あの伊能忠敬で有名な佐原は私の母が小学生時代を過ごした街であり、子供時代から幾度となくその佐原の話を聞かされていて、実際に何度か訪ねている。佐原や水郷は自分のふるさとではないながら、なんとなく懐かしい場所でもある。取りあげられるとなんとなく自分のふるさとのことのように嬉しいのが不思議だ。
千葉県生まれだから利根川には子どものときから思い入れがある。千葉県北部は利根川以外に大きな川がなく、関東ローム層と成田砂層で出来た地質であり、水田をするために必須の水には苦労してきた。特に高台である成田周辺は水がないので開墾が遅れ、そのために幕府の馬場があっただけで、かろうじて畑作農家が細々と暮らしていた。彼らは苦労してそんな場所で畑地を開いていったのである。
私の母方の祖父はその地区の出身である。祖父母の墓もその地区にある。政府はだから利用度の低い場所としてそこを新空港の場所とした。それなのになぜあれほど激しい反対闘争が起こったのか。人一倍苦労していた開拓の人々の心情を慮ることなく、安易に移住を勧めようとしたことが彼らの逆鱗に触れたのである。立ち退き交渉の担当者は、地元の人たちの苦労が積もっただけ土地に対する思い入れが深いことに思いが至らなかったのである。そのことは祖父から教えられた。祖父は空港建設に反対ではなかったけれど、古い知り合いが反対闘争に参加しているのを観て舌打ちしながらも、その気持ちが良く解ってもいたのである。
千葉県北部には江戸時代、徳川吉宗が開いた新田が多い。それはため池をいくつも作ることで可能になったことである。私が生まれ育った家のすぐ裏手には周囲一キロの人工池があり、周囲に桜の木が植えられていて、地区の桜の名所である。その懐かしい家も既に処分し、いまは更地である。
私が小学生の頃、水田のために両総用水という水路が作られた。直径2メートルもあるパイプで利根川から南下させるように水を引き、田畑をうるおすことができるようになり、東京へ野菜を供給することができるようになったので農家は豊かになった。近郊農業は収益が高いのである。
それまで水道はため池の水を浄化していたけれど、両総用水の水に変わったとたん、味が良くなった。ため池の水はどうしても夏場は少し有機物が多い味がする。利根川の水にはそれがないのである。

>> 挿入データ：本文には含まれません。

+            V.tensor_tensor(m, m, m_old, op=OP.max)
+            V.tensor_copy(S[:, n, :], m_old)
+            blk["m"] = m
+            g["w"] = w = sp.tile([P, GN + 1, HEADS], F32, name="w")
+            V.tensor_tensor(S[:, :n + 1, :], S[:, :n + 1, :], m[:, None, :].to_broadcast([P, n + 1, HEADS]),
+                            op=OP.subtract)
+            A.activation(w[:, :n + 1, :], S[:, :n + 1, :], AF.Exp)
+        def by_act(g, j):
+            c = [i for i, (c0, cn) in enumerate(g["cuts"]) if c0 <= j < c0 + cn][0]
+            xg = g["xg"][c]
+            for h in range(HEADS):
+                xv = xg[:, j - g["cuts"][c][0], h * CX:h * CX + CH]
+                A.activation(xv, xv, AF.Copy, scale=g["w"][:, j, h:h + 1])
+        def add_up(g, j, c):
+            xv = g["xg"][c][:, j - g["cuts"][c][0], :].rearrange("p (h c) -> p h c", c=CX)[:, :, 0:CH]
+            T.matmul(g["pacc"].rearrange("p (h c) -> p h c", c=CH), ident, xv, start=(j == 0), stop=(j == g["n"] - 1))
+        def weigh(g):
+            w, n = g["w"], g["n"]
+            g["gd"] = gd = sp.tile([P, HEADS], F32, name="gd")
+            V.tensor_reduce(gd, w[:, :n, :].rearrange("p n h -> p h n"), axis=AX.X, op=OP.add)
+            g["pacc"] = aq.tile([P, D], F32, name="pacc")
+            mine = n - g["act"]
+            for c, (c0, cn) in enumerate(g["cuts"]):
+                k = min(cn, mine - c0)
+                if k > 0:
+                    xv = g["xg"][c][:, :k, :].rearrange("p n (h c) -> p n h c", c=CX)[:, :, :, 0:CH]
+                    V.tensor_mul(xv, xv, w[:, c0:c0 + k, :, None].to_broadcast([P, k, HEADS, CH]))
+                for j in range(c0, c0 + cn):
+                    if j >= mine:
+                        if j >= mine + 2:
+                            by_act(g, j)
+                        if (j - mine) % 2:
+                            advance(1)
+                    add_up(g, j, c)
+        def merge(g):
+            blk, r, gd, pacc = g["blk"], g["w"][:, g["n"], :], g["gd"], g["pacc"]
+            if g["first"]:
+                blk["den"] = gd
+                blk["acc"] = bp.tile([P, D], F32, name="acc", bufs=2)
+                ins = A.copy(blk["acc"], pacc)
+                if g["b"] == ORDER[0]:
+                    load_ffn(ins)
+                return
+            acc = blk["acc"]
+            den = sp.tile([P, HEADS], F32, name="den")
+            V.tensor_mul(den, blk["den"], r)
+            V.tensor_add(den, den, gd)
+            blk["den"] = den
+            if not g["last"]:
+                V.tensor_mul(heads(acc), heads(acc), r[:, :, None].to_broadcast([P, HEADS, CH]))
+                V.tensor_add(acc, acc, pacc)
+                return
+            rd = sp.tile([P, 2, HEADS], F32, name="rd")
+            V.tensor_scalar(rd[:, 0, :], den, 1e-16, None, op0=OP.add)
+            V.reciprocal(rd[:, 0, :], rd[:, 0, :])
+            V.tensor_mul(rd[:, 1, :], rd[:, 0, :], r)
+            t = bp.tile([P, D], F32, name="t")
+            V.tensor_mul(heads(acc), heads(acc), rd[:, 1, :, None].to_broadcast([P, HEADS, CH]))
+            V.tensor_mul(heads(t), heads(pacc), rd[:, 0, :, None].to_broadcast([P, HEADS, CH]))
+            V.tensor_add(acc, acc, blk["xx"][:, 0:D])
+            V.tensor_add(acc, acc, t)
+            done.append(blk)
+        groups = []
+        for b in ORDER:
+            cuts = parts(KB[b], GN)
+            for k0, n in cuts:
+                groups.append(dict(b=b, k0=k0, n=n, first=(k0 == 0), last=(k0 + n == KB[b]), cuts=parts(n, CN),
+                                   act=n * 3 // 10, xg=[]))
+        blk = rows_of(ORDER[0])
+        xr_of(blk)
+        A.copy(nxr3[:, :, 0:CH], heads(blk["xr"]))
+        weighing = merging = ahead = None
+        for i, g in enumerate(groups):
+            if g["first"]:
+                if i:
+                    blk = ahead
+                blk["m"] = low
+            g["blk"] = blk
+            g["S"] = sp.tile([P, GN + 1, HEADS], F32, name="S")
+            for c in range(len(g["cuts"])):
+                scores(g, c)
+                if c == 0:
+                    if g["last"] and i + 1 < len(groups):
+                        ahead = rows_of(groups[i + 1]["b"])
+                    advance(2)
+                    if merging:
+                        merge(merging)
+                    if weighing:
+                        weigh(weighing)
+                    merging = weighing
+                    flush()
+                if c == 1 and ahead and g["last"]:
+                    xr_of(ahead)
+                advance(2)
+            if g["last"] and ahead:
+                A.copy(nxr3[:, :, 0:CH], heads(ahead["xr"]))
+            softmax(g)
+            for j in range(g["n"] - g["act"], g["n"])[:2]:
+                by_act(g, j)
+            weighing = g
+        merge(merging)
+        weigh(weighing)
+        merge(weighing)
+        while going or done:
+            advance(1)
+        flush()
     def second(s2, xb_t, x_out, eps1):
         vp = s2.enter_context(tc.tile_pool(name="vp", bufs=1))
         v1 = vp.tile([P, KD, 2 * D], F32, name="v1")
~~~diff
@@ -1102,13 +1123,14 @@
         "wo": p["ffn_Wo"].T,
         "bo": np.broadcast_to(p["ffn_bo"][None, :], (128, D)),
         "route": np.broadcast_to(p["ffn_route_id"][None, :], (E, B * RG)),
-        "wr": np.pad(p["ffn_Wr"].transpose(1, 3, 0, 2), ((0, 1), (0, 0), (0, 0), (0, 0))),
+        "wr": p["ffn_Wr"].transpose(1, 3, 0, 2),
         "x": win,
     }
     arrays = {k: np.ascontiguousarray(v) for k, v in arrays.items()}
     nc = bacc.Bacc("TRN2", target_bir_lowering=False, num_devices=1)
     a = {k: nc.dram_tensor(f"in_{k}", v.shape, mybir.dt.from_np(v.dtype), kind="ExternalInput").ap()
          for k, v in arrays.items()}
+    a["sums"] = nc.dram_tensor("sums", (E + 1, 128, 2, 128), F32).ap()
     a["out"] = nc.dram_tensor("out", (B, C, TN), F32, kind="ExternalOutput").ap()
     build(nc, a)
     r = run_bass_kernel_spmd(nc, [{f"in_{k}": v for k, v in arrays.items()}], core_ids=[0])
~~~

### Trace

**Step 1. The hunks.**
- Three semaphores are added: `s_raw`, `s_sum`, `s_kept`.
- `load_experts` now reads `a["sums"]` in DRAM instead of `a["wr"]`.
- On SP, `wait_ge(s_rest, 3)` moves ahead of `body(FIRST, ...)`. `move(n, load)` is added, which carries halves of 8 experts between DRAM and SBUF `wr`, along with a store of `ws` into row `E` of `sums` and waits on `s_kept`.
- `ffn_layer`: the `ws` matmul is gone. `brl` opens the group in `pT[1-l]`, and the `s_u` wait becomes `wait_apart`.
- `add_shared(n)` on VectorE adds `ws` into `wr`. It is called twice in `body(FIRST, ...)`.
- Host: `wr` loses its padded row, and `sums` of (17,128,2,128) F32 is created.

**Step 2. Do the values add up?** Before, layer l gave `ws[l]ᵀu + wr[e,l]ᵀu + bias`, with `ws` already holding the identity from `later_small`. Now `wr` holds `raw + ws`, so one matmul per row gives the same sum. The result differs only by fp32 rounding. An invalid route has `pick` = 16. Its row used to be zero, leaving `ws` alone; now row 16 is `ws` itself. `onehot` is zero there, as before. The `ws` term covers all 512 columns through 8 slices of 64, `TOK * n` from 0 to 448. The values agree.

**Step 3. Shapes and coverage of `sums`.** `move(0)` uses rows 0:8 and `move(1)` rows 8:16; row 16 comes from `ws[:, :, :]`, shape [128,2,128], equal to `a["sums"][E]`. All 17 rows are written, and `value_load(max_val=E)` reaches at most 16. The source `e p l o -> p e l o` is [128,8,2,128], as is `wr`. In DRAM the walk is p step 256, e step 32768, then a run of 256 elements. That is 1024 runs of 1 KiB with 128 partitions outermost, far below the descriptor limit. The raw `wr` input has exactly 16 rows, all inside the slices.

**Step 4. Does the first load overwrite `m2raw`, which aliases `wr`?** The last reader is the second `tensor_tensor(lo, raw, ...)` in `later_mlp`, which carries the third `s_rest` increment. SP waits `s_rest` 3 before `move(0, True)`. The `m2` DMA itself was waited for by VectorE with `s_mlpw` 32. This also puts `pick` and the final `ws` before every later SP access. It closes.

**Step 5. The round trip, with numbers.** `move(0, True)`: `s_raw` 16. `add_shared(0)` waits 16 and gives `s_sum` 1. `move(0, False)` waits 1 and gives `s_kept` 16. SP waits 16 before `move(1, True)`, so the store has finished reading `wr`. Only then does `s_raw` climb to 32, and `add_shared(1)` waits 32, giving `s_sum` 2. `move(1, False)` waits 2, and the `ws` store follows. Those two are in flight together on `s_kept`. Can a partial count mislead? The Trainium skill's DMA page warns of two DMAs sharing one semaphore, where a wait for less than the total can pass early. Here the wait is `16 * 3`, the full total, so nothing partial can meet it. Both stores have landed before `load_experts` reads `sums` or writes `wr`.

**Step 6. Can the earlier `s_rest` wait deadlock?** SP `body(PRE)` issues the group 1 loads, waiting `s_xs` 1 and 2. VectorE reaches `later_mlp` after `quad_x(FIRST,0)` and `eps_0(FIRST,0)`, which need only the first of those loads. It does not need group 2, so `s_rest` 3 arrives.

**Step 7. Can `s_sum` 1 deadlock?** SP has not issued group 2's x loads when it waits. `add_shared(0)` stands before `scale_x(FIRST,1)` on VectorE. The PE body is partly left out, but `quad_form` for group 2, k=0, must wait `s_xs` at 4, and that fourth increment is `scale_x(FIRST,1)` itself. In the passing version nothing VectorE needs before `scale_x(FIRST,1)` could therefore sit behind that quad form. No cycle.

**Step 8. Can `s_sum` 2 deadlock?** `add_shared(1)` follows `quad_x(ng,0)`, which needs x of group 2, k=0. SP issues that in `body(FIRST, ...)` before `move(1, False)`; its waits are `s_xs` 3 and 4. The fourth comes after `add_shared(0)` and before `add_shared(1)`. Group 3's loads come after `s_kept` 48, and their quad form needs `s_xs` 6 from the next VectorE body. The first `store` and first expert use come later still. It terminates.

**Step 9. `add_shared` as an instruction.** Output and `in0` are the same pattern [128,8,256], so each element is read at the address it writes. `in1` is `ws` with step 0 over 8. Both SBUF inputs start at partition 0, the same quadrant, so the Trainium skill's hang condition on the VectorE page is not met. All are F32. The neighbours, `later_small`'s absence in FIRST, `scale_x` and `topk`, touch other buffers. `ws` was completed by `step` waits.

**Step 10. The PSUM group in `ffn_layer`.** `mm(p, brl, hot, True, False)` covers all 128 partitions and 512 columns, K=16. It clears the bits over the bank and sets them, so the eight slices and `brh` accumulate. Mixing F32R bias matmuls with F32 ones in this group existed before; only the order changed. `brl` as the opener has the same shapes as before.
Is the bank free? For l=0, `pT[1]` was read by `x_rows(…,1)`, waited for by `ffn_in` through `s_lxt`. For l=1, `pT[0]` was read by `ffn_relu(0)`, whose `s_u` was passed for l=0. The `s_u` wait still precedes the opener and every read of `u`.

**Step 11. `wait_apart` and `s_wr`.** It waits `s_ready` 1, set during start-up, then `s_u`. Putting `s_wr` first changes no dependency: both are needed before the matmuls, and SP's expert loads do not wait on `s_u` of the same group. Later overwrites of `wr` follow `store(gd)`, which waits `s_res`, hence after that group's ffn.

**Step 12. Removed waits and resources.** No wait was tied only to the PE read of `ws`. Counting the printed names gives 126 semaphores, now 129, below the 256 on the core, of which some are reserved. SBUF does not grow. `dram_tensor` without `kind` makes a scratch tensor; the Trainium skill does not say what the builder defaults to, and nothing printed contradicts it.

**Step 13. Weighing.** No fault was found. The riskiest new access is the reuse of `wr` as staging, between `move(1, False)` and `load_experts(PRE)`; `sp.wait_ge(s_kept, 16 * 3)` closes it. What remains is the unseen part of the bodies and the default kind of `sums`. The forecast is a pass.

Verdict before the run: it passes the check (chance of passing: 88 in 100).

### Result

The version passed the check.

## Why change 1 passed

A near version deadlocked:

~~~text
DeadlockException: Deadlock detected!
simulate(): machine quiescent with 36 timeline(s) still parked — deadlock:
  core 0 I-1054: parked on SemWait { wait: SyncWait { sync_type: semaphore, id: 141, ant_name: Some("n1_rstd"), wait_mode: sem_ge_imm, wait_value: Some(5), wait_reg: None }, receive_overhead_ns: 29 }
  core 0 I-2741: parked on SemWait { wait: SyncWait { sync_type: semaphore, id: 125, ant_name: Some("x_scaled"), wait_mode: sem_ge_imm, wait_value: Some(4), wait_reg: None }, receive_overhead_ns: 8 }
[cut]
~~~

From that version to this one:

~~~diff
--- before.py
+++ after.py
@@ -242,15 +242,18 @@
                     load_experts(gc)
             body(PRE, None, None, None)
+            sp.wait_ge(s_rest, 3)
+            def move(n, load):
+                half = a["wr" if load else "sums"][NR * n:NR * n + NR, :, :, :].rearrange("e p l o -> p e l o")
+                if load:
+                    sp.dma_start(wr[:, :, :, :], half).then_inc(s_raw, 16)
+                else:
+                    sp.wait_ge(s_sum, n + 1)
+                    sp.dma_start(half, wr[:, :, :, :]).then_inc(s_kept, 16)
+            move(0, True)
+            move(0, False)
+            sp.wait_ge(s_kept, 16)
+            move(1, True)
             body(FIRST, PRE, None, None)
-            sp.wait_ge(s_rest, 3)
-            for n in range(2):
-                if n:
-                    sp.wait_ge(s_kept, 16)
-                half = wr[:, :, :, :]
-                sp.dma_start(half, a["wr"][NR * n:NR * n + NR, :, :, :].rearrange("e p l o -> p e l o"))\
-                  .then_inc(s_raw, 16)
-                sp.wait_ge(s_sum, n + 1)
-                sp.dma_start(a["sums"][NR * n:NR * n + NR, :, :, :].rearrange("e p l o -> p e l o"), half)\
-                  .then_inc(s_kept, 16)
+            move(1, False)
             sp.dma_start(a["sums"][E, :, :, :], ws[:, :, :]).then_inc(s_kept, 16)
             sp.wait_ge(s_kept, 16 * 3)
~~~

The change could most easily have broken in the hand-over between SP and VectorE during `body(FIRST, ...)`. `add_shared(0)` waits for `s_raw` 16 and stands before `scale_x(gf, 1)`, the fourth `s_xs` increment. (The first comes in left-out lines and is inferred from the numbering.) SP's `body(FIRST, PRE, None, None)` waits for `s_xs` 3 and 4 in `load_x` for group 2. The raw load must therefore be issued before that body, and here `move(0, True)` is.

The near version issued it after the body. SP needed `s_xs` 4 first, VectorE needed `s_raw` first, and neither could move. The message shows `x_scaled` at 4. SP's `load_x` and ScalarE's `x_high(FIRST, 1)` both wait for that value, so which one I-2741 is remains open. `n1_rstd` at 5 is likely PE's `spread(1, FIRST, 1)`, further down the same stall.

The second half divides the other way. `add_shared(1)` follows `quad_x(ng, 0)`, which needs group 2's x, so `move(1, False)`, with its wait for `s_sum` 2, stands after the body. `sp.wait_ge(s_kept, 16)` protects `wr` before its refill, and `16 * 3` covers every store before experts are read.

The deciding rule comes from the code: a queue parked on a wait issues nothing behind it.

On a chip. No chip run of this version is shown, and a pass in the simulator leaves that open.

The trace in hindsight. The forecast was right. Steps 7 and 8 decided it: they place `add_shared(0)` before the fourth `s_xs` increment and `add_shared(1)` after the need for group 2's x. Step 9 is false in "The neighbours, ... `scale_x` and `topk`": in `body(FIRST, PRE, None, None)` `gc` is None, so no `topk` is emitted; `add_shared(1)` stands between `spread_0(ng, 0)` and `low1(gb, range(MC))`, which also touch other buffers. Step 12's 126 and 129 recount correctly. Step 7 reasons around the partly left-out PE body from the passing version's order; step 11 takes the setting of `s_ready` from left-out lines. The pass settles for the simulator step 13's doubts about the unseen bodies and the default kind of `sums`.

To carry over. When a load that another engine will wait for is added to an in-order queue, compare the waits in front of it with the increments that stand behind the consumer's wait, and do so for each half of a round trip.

番組では千葉県の話はほとんどなかったけれど、利根川ということになると自分の関わった利根川のことをどうしても考えるのである。育ったふるさとを思うのである。そうしてまた一度佐原へ行って見たい気持ちになったのである。あそこにはとても美味い地酒もある。弟の家から車で行けばそれほど遠くもない。ちょっと心が動いている。『ふるさとへ向かう六部は気の弱り』か。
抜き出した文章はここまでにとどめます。